-- Material provided follows --

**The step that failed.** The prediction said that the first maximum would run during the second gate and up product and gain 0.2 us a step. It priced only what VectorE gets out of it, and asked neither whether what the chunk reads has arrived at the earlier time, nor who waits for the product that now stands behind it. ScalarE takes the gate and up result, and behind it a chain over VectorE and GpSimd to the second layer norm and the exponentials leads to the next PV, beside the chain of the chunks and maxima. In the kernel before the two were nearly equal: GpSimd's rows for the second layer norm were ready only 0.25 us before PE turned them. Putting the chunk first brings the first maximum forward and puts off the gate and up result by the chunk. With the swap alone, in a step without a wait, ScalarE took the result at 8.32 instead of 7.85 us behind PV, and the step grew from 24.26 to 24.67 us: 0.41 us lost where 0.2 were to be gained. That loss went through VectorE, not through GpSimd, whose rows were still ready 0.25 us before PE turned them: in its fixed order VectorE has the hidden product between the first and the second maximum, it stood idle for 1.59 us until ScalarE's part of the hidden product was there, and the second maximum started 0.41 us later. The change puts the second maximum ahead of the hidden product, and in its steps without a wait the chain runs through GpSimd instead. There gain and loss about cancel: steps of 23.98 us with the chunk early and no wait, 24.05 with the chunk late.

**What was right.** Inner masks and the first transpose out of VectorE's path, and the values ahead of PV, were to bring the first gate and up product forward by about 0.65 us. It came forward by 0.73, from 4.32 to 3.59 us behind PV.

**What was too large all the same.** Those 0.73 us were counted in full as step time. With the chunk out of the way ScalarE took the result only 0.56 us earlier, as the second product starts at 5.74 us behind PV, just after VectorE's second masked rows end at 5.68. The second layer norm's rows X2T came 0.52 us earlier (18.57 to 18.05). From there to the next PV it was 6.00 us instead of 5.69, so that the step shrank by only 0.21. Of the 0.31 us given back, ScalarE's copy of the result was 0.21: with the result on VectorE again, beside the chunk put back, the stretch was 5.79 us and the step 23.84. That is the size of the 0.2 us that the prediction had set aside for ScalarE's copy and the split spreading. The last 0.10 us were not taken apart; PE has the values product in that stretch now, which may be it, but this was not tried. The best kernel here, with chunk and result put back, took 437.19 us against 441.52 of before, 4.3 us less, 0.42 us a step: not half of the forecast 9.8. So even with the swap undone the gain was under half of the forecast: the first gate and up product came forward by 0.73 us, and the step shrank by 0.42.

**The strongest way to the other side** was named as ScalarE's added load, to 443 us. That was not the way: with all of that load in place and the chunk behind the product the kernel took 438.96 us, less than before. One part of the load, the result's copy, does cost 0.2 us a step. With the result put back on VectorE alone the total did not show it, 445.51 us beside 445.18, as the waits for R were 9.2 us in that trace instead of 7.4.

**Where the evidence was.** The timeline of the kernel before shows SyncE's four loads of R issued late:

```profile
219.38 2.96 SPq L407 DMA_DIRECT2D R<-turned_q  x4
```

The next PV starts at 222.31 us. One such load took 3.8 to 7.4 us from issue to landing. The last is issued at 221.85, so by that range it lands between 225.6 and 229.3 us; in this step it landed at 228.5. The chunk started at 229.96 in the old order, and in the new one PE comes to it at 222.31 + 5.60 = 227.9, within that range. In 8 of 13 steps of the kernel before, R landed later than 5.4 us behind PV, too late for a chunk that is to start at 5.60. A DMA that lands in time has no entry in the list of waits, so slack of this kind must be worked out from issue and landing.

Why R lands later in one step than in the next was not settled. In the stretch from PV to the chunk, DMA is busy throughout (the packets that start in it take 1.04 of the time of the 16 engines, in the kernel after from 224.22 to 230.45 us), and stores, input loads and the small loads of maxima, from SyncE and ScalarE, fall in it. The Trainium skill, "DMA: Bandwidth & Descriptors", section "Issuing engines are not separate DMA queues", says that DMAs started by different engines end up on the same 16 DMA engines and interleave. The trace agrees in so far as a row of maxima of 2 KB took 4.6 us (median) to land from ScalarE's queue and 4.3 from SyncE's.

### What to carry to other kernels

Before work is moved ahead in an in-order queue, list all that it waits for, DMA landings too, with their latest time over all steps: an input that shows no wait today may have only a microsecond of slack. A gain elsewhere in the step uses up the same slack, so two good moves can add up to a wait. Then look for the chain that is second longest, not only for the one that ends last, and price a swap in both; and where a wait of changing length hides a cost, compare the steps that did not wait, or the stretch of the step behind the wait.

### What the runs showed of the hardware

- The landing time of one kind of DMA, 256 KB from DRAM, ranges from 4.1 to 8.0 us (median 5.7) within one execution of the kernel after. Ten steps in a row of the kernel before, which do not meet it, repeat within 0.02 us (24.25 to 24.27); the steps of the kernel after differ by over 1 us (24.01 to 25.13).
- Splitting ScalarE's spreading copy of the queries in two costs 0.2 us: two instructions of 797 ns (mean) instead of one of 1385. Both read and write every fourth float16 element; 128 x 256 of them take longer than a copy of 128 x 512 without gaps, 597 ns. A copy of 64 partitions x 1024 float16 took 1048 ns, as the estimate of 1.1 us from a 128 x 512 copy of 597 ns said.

-- Material provided concluded --

Problem details =
In the entries above, find every line holding the word "SyncE" and copy it out.

Response to the task =
**Where the evidence was.** The timeline of the kernel before shows SyncE's four loads of R issued late:
Why R lands later in one step than in the next was not settled. In the stretch from PV to the chunk, DMA is busy throughout (the packets that start in it take 1.04 of the time of the 16 engines, in the kernel after from 224.22 to 230.45 us), and stores, input loads and the small loads of maxima, from SyncE and ScalarE, fall in it. The Trainium skill, "DMA: Bandwidth & Descriptors", section "Issuing engines are not separate DMA queues", says that DMAs started by different engines end up on the same 16 DMA engines and interleave. The trace agrees in so far as a row of maxima of 2 KB took 4.6 us (median) to land from ScalarE's queue and 4.3 from SyncE's.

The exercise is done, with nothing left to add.